A larger, the true centre of our municipal life, is the charshî, or market-place. Very notable, to the mind of one admirer, is ours among market-places. My admiration is always divided between that crooked street of it, darkened by jutting upper stories that sometimes actually jump across it, wherein are situate the principal shops, the minor cafés, a fountain or two, and the public bath, and that adjoining portion of it which lies open to the sea. The latter certainly offers the most facilities for the enjoyment of life. Indeed, one end of it is chiefly given up to a Company for the Promotion of Happiness—if one may so translate its Turkish name—whose English steamers carry us to town, seven miles away, or to the upper Bosphorus, as quickly, as regularly, and as comfortably as any company I know. It also does much to promote the happiness of those who do not travel, through the sociable employees of its wharf and by affording a picturesque va et vient at almost any hour of the day. I fear, however, that it does less to promote the happiness of the boatmen who await custom at the adjacent wooden quay. They wait in those trim little skiffs, so much neater than anything of the sort we see for hire at home, which have almost superseded caïques because they hold more passengers with greater comfort. And to one who observes how much of the time they do wait, and how modestly they are remunerated for their occasional excursions, it is a miracle how they contrive to live. There is no fixed tariff. If you know the ropes you pay two and a half piastres, some twelve cents, to be rowed across the Bosphorus or to the next village. For ten they will take you almost anywhere. But they eke out their incomes by fishing. We are famous for our lobsters at Roumeli Hissar.

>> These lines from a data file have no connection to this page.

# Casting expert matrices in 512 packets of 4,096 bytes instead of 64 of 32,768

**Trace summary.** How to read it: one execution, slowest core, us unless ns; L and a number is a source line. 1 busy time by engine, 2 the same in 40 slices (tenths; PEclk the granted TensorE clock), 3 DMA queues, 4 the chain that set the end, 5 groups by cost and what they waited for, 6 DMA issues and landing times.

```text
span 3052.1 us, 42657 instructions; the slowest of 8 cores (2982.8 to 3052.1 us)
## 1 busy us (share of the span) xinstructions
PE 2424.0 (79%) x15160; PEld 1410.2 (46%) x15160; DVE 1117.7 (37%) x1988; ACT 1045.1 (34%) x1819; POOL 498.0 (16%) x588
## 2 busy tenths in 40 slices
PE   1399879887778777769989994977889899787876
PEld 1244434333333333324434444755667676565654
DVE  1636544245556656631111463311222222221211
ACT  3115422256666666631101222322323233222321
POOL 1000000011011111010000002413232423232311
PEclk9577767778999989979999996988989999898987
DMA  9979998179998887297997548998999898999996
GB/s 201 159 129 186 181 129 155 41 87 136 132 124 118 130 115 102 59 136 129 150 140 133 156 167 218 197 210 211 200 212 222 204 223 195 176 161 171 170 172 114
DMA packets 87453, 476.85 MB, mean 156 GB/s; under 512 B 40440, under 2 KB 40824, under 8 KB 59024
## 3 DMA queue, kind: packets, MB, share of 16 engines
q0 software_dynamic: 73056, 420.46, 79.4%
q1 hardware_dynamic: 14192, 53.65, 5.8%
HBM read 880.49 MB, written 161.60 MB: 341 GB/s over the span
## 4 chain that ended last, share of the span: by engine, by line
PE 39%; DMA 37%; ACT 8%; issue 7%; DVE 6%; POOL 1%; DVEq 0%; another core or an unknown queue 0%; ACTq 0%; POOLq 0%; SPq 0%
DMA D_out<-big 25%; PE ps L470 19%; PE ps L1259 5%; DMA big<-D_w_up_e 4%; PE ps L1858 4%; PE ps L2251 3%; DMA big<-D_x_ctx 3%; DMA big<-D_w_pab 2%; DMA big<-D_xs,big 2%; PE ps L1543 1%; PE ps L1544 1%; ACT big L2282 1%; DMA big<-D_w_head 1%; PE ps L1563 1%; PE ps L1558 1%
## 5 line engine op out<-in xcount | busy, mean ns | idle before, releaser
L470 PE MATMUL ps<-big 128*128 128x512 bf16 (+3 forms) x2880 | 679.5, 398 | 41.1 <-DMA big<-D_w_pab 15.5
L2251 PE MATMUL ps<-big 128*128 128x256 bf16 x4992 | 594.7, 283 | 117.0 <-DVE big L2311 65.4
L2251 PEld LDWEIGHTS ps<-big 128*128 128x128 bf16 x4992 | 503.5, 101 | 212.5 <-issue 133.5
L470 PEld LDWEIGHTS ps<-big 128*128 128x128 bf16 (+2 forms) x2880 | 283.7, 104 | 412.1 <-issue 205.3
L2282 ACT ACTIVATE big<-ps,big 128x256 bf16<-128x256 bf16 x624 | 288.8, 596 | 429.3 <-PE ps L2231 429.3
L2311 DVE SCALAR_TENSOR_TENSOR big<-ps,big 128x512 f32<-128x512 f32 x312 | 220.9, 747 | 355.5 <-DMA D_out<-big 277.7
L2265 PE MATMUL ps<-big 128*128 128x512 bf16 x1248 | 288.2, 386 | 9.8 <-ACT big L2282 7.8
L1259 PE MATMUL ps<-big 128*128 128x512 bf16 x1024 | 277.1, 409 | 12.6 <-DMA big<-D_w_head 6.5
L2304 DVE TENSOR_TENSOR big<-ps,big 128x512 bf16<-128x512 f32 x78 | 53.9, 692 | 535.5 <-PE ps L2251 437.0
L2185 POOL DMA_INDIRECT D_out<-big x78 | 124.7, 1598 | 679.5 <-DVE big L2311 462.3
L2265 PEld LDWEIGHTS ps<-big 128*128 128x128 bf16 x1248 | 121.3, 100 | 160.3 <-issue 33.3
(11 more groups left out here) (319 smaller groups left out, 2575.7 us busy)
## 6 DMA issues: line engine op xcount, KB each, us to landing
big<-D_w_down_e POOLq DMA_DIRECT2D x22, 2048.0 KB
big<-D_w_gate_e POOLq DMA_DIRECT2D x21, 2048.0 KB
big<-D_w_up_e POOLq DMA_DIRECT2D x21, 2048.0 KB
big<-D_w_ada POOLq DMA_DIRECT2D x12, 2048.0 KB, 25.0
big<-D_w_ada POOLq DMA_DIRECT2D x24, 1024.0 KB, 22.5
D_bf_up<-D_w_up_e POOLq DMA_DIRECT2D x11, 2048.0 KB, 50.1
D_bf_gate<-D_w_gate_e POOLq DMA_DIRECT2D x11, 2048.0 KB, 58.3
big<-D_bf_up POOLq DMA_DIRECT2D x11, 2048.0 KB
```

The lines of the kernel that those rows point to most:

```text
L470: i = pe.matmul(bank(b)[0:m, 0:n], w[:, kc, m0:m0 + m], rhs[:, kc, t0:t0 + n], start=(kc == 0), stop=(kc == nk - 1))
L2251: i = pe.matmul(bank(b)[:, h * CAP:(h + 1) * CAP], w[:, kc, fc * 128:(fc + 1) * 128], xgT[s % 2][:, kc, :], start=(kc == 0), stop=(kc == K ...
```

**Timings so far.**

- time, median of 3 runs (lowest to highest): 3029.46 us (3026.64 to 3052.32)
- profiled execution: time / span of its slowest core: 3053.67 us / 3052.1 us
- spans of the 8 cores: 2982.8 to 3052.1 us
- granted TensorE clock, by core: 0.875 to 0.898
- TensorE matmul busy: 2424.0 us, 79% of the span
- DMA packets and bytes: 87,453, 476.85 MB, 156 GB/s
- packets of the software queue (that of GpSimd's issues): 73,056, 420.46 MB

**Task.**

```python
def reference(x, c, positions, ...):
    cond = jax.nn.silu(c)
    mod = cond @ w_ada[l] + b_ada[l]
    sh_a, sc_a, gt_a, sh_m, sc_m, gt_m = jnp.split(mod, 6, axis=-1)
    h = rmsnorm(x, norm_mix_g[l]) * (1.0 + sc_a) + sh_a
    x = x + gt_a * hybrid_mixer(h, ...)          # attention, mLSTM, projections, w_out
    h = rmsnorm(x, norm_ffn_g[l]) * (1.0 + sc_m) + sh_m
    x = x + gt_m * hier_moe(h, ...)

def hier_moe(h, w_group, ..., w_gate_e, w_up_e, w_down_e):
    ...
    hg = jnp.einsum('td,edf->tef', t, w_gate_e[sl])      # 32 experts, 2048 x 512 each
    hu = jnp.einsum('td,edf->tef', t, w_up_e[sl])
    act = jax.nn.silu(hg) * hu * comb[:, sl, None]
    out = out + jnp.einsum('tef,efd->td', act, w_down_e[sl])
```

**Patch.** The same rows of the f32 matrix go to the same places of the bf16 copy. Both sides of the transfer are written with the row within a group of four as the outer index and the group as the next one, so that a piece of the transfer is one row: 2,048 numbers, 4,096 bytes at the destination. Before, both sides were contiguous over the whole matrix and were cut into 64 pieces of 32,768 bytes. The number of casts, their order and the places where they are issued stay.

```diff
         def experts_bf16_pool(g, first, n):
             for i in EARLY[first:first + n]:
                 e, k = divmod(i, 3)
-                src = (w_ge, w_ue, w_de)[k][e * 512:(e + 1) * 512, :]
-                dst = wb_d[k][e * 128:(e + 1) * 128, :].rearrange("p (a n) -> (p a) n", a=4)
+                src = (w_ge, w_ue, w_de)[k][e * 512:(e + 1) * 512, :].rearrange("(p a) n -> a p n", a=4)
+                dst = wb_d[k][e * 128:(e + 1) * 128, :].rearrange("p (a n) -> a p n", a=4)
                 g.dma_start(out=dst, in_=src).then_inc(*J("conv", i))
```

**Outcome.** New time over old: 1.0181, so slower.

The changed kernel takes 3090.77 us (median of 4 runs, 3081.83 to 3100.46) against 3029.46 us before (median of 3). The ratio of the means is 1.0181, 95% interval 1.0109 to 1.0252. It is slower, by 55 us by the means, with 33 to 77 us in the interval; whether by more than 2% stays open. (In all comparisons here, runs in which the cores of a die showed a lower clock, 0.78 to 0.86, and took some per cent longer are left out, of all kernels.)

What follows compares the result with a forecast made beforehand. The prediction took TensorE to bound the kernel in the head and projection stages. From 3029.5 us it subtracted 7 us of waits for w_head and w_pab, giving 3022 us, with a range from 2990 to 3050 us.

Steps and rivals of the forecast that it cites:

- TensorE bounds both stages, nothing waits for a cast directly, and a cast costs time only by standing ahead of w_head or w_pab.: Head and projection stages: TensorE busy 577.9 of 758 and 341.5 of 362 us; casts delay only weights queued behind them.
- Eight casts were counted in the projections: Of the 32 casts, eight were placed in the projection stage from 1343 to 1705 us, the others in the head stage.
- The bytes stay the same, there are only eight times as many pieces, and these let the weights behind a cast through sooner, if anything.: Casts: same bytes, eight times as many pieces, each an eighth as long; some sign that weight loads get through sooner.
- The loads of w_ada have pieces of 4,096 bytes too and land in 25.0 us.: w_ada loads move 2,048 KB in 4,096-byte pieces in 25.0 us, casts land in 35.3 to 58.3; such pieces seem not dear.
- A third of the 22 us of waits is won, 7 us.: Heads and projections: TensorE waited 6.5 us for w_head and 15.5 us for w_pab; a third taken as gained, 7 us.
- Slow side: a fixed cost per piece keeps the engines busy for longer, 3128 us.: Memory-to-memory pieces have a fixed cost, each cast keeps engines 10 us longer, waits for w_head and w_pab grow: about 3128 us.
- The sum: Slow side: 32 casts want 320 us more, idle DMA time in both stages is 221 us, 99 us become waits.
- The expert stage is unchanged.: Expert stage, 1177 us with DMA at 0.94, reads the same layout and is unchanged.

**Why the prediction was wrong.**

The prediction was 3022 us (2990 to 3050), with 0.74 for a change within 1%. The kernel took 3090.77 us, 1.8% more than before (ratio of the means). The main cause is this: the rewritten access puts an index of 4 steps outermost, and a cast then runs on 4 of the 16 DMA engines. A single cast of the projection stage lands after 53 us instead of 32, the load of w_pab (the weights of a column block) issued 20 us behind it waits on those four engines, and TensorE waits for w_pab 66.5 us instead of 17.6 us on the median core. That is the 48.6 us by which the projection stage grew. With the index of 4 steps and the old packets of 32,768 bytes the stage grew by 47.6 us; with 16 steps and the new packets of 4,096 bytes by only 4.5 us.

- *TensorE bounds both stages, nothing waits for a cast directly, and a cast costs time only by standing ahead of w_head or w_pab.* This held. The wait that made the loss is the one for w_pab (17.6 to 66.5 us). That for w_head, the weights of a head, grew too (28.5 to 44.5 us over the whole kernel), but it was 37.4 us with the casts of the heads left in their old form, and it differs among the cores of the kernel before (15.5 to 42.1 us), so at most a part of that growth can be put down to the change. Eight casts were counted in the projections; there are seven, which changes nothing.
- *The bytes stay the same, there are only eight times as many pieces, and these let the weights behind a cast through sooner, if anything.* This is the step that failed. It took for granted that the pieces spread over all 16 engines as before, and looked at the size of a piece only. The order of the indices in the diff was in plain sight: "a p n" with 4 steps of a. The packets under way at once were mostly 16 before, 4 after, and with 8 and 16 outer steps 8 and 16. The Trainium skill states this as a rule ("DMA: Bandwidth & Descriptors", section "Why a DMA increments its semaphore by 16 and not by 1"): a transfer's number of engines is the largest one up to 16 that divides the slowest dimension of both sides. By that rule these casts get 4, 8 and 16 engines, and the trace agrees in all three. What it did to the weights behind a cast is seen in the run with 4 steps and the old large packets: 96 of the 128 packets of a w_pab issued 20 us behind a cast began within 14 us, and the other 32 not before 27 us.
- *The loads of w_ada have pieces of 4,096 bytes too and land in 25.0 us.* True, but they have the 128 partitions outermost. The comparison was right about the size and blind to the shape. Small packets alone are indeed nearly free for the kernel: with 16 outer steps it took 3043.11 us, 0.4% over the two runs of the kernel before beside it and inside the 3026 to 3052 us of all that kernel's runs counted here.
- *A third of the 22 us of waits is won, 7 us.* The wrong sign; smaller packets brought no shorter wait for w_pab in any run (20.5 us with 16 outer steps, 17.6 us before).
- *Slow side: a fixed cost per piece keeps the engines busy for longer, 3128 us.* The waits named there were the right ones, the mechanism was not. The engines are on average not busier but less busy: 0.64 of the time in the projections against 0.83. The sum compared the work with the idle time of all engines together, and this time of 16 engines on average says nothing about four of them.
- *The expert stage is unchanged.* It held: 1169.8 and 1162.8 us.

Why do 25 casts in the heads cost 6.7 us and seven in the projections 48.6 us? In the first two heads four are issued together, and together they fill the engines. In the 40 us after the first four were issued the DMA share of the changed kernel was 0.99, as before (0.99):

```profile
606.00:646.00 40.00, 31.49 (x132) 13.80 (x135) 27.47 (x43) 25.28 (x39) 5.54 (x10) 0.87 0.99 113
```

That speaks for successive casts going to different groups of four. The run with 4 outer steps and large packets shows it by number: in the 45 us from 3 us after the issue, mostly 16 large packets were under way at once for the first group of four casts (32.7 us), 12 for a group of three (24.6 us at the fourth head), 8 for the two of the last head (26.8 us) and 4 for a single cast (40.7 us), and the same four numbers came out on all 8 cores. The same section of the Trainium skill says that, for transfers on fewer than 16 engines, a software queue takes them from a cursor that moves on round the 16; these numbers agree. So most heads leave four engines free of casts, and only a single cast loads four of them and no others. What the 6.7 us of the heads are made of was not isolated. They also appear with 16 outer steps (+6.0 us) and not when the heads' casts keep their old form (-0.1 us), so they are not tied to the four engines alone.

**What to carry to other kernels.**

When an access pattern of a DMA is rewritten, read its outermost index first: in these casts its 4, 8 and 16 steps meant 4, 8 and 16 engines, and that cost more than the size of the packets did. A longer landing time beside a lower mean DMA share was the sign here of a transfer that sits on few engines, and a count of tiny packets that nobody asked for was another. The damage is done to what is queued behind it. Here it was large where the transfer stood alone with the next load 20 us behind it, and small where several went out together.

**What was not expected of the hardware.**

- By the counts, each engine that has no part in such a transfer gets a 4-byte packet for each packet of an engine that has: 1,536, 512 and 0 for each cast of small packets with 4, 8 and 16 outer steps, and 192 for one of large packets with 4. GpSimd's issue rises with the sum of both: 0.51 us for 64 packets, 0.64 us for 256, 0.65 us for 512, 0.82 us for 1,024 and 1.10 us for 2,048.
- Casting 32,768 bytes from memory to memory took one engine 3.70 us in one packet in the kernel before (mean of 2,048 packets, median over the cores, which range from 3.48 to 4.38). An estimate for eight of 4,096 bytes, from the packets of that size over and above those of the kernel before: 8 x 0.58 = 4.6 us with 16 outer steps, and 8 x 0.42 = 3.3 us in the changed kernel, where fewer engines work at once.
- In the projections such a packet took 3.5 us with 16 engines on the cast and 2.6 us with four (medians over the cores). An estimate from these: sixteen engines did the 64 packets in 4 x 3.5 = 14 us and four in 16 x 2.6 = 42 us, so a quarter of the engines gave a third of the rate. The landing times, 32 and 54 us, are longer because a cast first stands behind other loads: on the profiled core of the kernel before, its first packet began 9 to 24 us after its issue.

The boatmen, and others with them, often prefer to wait in certain agreeable resorts along that same wooden platform. The first of these is the café of the Armenian, whose corner rakes the Company for the Promotion of Happiness. He profits thereby not a little, for when we wish to take a steamer we do not always trouble ourselves to look up the time-table beforehand. The Armenian is also a barber, and in his low-ceiled room of many windows you may hear, to the accompaniment of banging backgammon boards, the choicest of conversation. The only thing I have against him is that I have to pay twice as much for my coffee as a customer who wears a girdle and a fez.